Opinión

La amenaza desglobalizadora

Las sociedades humanas han buscado globalizarse desde sus mismos inicios. Incluso las bandas de cazadores y recolectores practicaban algunos intercambios entre sí. El surgimiento de las primeras ciudades-Estado en la Media Luna Fértil fue rápidamente acompañado del comercio con el Valle del Nilo y el Valle del Indo; Roma fue en sí misma una gran zona de comercio mediterráneo y el Imperio español surgió justamente de incluir a las Américas dentro de la economía global.

Por supuesto, el mundo no se ha globalizado de manera ininterrumpida y sin retrocesos: por ejemplo, los años 30 y 40 del siglo anterior supusieron un periodo de profunda desglobalización económica (y, no por casualidad, también una de las etapas más sangrientas de la Humanidad). En este sentido, las últimas cuatro décadas de globalización también han sido uno de los periodos más económicamente esplendorosos de toda nuestra historia: miles de millones de personas han escapado de la pobreza extrema al tiempo que Occidente ha podido acceder a productos baratos en sectores tan variados como la alimentación, el textil y otras manufacturas. Sin embargo, y como ya ha sucedido en otros momentos pasados, la presente ola globalizadora se está viendo interrumpida –y, en parte, revertida– por el auge de los nacionalismos económicos, los cuales quieren rearmar arancelariamente sus países para «proteger» a ciertas industrias de la competencia extranjera. En la actualidad, la reacción proteccionista que está dejando una mayor huella sobre la economía mundial está siendo la de EE UU contra China. Donald Trump ha multiplicado en pocos meses los aranceles exteriores sobre las importaciones del gigante asiático, lo que ha puesto patas arriba los flujos comerciales internacionales.
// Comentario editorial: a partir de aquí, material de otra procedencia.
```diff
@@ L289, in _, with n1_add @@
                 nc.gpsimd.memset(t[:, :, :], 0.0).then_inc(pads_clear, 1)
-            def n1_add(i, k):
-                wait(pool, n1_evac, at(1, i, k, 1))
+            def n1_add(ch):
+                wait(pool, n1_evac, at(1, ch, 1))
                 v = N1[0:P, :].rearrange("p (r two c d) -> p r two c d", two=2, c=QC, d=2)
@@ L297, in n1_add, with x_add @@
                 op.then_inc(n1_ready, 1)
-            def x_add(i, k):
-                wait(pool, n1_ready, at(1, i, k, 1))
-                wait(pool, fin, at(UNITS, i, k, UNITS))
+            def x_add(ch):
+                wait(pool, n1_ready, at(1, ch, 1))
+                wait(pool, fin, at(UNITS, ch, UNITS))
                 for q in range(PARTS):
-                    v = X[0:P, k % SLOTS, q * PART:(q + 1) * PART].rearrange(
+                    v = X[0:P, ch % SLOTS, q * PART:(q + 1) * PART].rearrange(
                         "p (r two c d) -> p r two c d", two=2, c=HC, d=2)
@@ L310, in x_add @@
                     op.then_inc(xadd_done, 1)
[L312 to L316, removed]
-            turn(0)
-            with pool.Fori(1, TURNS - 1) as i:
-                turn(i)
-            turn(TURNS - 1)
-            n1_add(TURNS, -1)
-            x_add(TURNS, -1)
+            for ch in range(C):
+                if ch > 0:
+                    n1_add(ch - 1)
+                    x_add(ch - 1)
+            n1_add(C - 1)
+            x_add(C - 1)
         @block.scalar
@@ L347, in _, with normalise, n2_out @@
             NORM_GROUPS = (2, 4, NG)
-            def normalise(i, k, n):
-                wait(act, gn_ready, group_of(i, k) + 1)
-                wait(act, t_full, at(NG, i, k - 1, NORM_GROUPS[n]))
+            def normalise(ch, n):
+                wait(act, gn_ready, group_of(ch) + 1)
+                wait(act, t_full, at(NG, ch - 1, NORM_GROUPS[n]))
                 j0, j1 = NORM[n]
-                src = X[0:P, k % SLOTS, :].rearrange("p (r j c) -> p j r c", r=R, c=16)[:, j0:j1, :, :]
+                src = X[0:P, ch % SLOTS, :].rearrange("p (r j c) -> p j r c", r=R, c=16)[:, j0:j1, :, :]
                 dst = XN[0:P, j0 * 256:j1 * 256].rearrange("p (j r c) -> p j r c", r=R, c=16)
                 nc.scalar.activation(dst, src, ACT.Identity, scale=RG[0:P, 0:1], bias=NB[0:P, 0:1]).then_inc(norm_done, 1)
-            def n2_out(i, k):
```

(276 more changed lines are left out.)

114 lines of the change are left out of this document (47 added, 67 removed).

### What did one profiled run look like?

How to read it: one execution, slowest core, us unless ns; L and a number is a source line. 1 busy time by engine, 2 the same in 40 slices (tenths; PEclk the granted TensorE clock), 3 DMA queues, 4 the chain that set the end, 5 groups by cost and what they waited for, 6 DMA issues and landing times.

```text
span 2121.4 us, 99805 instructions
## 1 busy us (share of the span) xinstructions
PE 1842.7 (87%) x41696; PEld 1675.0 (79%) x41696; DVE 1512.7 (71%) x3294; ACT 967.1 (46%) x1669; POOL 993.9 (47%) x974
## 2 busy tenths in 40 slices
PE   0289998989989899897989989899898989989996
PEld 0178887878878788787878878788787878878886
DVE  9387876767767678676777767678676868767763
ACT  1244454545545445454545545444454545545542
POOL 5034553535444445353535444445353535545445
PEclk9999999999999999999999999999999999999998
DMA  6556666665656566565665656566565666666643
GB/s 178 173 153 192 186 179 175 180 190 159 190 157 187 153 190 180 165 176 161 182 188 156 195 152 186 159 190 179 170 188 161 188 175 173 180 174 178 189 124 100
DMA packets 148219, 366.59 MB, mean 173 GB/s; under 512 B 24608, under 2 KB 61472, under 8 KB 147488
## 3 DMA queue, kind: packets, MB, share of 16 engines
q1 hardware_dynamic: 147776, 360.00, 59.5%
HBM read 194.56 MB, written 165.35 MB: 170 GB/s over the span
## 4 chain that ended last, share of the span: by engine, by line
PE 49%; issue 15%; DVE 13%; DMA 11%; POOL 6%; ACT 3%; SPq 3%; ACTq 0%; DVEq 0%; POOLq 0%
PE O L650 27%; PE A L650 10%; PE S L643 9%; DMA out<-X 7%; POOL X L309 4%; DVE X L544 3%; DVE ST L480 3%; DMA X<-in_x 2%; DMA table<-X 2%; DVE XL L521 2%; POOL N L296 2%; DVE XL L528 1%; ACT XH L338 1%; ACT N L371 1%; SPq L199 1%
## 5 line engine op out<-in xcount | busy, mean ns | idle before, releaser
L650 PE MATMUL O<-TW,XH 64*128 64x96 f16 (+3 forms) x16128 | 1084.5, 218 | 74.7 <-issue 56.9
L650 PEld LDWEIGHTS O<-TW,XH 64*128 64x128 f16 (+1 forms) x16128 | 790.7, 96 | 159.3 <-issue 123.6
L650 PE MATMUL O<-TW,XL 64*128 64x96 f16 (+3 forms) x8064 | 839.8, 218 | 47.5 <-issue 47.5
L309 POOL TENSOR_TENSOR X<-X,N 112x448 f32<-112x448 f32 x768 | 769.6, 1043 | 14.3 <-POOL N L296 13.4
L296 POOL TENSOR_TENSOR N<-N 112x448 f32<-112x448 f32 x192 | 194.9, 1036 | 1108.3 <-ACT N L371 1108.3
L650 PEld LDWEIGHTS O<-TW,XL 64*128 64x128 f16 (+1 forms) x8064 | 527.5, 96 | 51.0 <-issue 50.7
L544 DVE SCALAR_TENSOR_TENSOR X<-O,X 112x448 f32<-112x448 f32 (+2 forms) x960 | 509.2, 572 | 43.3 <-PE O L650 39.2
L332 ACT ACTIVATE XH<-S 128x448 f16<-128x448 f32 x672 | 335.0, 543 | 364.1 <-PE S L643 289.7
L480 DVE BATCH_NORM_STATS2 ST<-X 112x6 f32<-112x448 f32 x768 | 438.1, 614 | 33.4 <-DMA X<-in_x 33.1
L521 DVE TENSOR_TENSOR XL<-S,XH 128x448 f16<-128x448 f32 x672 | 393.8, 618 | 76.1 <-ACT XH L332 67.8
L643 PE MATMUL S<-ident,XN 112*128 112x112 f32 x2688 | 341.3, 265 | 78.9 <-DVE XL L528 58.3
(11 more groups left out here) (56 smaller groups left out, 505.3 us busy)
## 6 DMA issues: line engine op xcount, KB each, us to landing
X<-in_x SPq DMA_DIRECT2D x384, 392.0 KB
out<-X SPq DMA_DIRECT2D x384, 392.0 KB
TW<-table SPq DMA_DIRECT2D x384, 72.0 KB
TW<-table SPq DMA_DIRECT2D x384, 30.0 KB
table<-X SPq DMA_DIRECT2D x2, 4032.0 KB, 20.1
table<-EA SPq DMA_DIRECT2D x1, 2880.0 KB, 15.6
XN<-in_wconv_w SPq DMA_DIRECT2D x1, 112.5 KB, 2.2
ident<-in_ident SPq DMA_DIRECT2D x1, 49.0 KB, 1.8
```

A la postre, en un mundo donde la producción de mercancías se halla tremendamente segmentada entre países (para así aprovechar las ventajas de la especialización y de la división del trabajo), cualquier arancel quiebra las cadenas internacionales de valor, afectando a economías que en principio no se veían directamente atacadas por el rearme proteccionista.

Eso es, de hecho, lo que está sucediéndole ahora mismo a Europa: el Viejo Continente (sobre todo, países como Alemania, Italia e incluso España) se ha especializado en fabricar bienes intermedios para la industria extranjera (pensemos, por ejemplo, en la elaboración de partes del automóvil), de modo que una contracción de la demanda de productos finales (una caída de la demanda estadounidense o china de automóviles) termina inevitablemente afectándonos. Es por ello que la industria alemana se encuentra en su peor momento desde 2009 y, también, por lo que la economía española ha iniciado una senda de desaceleración. La guerra comercial iniciada por Trump contra China nos está, pues, perjudicando gravemente a los europeos aun cuando no estemos siendo el foco directo de sus ataques. Y no se trata de que Trump no posea razón en alguna de sus críticas contra China: se trata de que el saldo final de este enfrentamiento comercial es muy incierto (¿de verdad China terminará cediendo a las peticiones del republicano?) y, en el ínterin, está generando un enorme daño al conjunto del planeta.

El riesgo a largo plazo, claro, es que vivamos un episodio medianamente duradero de desglobalización, es decir, un episodio prolongado de suspensión de los flujos comerciales y de reforzamiento de las ideologías nacionalistas antilibrecambistas. Ese miedo es el que está haciendo temblar a los mercados financieros y el que, de materializarse, generaría un perjuicio persistente sobre nuestro bienestar futuro.